Feb 25, 2009

Afrikaner: South Africa Challenges Exile Vote


Active Image Government appeal to the Court of Appeal against ruling allowing South Africans abroad to vote.
 
 
 
 
Below is an article published by: BBC News

South Africa's government has applied to the country's highest court to appeal against a ruling saying South Africans abroad have the right to vote.

The judgement, made by Pretoria's High Court earlier this month [February 2009], has to be confirmed by the Constitutional Court.
 
But Home Affairs Minister Nosiviwe Mapisa-Nqakula says there were mistakes in the ruling, national radio reported.

If confirmed by the Constitutional Court, the decision could delay the 22 April [2009] general elections.

Some two million South Africans live abroad.

According to the South African Broadcasting Corporation, Ms Mapisa-Nqakula said that the ruling disqualified certain classes of absent citizens from voting - and was therefore discriminatory.

The opposition Afrikaner nationalist Freedom Front Plus party brought the original case on behalf of a South African school teacher living in the UK.

The Constitutional Court is due to hear the applications next week.

April's [2009] poll is shaping up to be the most interesting since the end of apartheid in 1994.

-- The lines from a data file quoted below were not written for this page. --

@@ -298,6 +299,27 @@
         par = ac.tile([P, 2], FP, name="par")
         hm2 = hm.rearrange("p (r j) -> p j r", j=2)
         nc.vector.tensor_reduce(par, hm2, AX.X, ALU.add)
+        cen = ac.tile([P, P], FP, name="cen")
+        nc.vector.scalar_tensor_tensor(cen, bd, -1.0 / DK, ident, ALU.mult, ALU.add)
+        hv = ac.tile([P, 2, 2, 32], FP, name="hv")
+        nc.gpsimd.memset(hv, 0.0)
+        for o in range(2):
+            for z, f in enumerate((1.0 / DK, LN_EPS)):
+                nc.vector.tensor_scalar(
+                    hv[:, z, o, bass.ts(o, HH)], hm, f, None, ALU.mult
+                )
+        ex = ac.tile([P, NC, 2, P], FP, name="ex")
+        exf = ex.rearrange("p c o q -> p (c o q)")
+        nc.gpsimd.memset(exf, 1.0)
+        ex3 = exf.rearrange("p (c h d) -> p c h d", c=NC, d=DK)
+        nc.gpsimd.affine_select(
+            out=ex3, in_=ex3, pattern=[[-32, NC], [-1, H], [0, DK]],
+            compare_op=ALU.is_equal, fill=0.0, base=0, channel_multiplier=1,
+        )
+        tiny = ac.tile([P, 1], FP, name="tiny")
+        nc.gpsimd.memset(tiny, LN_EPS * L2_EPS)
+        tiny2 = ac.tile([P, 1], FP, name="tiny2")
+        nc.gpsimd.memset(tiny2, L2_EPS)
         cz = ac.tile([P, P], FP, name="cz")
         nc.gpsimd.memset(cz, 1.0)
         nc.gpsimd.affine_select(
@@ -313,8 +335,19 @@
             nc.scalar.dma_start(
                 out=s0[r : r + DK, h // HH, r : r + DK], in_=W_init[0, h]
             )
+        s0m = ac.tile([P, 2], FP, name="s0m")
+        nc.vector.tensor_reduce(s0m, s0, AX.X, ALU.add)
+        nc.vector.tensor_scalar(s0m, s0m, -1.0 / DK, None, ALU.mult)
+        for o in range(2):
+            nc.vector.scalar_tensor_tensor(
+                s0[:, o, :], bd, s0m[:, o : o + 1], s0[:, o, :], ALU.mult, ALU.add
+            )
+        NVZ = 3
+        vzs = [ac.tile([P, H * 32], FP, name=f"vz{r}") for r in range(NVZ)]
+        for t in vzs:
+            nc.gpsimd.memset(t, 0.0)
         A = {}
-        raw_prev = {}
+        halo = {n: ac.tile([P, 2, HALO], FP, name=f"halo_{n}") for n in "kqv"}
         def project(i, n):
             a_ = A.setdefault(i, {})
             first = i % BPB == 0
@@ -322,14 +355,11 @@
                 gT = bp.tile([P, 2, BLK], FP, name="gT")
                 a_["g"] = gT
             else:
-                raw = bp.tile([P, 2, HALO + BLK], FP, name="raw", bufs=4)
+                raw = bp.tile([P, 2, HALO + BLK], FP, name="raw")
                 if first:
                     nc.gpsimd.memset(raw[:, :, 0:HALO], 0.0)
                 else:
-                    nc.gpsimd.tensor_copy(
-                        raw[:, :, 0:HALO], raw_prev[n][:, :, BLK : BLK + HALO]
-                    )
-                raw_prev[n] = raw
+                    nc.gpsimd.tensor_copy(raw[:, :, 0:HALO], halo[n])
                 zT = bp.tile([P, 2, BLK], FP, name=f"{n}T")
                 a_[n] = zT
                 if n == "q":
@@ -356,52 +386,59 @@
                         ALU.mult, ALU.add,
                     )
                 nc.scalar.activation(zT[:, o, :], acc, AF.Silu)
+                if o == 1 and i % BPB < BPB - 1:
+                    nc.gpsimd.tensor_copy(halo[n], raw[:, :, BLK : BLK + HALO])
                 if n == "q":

African National Congress (ANC) leader Jacob Zuma is the front-runner to become president but his bid has been overshadowed by the corruption charges he is facing.

He will face Methodist bishop Mvume Dandala - the candidate from the breakaway Congress of the People (Cope) party, which could win enough votes to deny the ANC a two-thirds majority to parliament, needed to change the constitution.